You explicitly use sub-agents for big tasks. Instead of hoping Claude Code figures it out, tell it: "Use a sub-agent to analyze the payment module" or "Spawn sub-agents for security, performance, and test review." You're working with the architecture instead of against it.
You understand why some tasks work better than others. Tasks that can be delegated to sub-agents scale great. Tasks requiring constant back-and-forth in one context hit limits faster.
You trust the iteration loop. When fixing bugs, let Claude iterate. It will often find issues you didn't anticipate by actually running the code and observing failures. Don't interrupt it after the first attempt.
Practical Tips
Explicitly ask for sub-agents on big tasks. "Spawn a sub-agent to review the auth system" works better than hoping Claude Code will figure out it needs to delegate.
Let Claude read skills first. If you're creating documents or working with specific file formats, Claude performs better when it reads the relevant skill file before starting.
Connect MCP servers for repetitive integrations. Instead of copy-pasting database outputs or GitHub PR details into your prompts, connect the relevant MCP servers. Claude pulls exactly what it needs.

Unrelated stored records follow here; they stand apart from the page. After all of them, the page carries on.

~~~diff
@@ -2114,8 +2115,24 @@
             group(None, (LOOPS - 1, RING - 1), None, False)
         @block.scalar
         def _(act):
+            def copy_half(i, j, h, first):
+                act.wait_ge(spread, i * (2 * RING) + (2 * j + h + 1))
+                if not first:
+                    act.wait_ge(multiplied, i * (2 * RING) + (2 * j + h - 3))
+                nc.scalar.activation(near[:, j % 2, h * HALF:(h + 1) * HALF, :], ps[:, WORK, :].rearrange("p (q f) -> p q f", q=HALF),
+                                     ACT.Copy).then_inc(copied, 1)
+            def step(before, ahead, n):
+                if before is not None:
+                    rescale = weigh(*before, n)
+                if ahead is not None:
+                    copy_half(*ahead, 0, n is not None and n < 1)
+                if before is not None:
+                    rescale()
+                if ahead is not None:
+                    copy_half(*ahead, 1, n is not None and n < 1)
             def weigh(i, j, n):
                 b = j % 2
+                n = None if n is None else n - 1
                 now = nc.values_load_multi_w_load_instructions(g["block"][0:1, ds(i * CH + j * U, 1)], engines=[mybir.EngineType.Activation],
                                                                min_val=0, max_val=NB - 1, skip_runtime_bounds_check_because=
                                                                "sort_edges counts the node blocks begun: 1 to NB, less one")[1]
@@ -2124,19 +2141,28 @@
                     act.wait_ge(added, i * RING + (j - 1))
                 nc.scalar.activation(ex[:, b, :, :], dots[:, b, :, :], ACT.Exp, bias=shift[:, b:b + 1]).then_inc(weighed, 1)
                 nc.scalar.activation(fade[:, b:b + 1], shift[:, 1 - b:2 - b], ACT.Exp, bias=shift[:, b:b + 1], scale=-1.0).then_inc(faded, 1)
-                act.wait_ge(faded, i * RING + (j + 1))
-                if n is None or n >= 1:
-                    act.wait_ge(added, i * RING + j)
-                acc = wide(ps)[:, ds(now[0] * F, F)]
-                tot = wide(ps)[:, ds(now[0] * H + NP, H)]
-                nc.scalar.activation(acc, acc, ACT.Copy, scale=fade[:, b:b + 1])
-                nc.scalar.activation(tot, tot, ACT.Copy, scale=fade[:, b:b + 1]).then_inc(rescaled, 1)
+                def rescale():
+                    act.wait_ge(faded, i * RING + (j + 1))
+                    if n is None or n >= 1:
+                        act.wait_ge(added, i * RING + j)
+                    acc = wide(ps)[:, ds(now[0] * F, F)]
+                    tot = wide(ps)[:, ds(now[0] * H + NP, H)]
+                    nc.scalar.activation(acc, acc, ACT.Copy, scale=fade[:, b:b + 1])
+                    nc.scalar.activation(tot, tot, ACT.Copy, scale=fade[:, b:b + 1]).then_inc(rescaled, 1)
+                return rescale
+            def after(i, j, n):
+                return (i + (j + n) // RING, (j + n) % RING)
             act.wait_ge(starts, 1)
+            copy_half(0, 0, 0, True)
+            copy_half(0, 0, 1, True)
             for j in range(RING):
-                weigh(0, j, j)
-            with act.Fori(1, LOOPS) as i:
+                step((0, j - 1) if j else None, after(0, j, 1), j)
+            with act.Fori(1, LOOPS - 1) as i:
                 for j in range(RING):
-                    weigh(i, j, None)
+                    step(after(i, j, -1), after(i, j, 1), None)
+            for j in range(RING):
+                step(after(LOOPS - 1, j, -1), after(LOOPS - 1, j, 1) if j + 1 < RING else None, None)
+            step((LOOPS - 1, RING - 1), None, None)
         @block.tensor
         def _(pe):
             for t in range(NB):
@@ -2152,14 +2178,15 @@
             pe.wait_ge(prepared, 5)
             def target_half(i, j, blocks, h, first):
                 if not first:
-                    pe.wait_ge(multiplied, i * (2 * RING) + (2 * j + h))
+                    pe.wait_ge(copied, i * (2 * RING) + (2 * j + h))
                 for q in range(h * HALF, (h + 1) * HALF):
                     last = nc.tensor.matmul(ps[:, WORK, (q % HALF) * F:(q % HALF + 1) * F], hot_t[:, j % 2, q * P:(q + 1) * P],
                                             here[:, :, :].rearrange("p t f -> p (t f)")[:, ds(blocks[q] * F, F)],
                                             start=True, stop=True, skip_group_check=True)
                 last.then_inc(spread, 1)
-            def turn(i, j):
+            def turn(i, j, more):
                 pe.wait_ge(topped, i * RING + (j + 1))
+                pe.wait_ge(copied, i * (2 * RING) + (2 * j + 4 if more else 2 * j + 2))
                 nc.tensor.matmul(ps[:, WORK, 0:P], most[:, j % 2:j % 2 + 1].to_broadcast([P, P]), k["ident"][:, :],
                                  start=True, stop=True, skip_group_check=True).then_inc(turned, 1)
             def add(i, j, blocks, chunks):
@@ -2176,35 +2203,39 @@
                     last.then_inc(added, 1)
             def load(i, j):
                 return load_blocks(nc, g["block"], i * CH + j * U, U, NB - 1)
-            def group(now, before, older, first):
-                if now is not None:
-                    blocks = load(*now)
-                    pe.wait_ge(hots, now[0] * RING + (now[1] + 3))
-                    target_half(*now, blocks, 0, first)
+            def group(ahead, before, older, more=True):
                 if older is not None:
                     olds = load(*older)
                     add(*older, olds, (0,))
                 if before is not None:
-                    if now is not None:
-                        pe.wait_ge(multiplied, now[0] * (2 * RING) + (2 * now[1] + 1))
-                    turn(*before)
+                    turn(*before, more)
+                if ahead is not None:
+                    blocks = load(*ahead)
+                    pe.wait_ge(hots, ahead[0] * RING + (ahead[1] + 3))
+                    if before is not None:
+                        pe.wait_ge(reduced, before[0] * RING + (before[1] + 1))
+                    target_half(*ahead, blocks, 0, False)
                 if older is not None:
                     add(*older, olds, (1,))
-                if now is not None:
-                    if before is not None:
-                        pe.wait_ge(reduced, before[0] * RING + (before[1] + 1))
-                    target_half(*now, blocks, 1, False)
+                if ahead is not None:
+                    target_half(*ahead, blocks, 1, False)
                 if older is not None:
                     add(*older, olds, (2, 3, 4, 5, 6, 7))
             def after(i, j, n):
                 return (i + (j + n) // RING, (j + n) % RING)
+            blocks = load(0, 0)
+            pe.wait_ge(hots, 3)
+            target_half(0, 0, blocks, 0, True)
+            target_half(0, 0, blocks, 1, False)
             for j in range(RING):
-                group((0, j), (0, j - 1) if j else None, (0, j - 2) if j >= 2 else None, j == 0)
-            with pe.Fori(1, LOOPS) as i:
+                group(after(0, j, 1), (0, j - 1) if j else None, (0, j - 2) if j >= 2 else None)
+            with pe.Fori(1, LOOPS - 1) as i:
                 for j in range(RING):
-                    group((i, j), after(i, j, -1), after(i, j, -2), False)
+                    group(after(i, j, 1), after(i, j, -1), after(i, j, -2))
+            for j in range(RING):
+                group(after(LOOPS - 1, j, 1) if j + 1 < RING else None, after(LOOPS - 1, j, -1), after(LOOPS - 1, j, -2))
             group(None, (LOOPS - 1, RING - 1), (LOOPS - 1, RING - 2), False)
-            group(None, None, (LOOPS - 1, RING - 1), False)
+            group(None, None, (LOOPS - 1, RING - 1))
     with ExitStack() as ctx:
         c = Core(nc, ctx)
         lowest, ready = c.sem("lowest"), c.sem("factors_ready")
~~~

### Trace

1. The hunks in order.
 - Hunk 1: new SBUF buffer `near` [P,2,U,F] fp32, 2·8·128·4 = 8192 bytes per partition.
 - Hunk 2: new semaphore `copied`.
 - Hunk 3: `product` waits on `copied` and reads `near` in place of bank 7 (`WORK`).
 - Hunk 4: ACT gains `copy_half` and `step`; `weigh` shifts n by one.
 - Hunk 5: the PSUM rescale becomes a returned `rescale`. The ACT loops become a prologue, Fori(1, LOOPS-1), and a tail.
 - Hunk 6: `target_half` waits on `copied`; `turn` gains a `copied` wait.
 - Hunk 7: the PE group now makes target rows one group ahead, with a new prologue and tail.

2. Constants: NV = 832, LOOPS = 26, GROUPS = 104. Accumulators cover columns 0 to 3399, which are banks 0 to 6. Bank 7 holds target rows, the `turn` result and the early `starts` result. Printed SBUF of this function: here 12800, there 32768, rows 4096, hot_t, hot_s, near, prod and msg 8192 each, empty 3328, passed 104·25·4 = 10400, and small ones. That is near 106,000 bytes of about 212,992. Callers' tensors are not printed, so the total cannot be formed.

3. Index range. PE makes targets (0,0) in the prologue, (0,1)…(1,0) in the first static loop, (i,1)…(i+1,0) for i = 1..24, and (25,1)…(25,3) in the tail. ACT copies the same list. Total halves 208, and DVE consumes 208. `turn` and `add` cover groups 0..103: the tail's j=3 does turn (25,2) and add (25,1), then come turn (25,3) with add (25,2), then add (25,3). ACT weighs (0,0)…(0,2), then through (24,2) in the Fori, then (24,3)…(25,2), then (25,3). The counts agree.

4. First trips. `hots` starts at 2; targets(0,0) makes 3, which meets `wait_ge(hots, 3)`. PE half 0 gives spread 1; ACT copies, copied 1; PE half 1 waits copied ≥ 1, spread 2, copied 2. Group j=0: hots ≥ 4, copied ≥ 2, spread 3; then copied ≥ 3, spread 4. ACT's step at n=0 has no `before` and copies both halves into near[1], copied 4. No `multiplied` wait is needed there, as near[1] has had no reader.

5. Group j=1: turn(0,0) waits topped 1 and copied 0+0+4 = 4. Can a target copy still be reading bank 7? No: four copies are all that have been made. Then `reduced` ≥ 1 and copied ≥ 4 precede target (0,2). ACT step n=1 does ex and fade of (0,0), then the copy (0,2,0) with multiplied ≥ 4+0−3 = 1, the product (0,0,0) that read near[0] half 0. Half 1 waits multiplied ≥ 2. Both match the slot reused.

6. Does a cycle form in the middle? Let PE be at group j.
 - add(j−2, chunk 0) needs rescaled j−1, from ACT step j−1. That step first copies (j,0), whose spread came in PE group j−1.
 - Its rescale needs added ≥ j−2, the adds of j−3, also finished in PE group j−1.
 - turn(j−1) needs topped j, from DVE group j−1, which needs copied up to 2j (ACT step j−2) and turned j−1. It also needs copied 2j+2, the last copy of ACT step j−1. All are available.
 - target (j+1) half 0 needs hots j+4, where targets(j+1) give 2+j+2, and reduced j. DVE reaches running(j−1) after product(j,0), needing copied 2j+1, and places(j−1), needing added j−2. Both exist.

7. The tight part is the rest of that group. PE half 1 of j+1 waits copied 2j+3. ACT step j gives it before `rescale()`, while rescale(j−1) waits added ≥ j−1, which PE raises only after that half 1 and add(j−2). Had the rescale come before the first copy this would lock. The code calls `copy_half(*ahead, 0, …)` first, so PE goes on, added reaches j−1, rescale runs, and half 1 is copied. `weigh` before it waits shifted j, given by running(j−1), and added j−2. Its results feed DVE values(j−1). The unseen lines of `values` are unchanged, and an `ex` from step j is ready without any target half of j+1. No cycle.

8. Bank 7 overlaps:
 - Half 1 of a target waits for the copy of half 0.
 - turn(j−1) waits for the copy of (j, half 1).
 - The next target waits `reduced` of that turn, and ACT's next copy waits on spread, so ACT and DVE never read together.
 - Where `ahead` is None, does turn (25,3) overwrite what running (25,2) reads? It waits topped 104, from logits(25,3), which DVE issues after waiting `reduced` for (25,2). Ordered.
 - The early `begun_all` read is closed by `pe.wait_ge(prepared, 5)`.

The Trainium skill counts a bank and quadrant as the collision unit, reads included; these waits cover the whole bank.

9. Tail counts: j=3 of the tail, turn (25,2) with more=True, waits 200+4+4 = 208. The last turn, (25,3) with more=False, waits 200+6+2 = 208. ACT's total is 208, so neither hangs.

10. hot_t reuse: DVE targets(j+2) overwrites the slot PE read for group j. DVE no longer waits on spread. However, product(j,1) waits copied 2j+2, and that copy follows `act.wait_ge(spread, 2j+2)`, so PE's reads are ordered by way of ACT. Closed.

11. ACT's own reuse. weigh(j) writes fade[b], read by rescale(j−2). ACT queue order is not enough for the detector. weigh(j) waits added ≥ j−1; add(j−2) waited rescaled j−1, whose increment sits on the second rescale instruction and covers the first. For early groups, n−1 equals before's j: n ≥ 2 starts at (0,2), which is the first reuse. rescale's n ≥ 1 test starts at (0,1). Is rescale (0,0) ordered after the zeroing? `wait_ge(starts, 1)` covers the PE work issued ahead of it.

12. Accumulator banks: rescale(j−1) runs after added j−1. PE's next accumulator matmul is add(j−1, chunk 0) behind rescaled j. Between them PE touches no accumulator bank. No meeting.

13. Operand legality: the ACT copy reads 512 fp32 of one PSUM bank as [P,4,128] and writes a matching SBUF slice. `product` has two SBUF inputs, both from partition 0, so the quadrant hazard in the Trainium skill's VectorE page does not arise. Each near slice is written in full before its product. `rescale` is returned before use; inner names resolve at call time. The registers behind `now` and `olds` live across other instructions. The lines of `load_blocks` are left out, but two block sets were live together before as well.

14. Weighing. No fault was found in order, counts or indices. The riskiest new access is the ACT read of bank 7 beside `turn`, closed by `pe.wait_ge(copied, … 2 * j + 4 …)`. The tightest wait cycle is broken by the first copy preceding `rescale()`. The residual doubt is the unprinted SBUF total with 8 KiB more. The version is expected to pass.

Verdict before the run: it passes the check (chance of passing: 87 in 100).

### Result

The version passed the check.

Check the ecosystem before building custom tools. The MCP ecosystem has grown to over 5,000 community servers covering Stripe, Cloudflare, CI systems, and most services you'd want to integrate. Someone probably already built what you need.
Give feedback when it's wrong. When Claude Code produces wrong results, tell it what went wrong. The iteration loop works for your feedback too.
The Bigger Picture
MCP was recently donated to the Linux Foundation, with OpenAI, Google, and Microsoft joining as supporting members. This signals that the protocol is becoming industry standard infrastructure, not just an Anthropic thing.
The combination of sub-agents (parallel work in separate contexts), skills (domain expertise loaded on demand), and MCP servers (clean connections to external systems) represents how modern AI coding assistants actually work. It's not magic. It's good architecture solving real constraints.
The sub-agent pattern especially is worth understanding deeply. It's the difference between an AI that chokes on large codebases and one that scales. When you ask Claude Code to analyze something big, it's not stuffing everything into one context and praying. It's delegating to focused sub-agents, each with clean context, and synthesizing their findings.
Understanding these pieces helps you work with the system instead of against it. You'll get better results, hit fewer walls, and know when to trust the AI versus when to take over manually.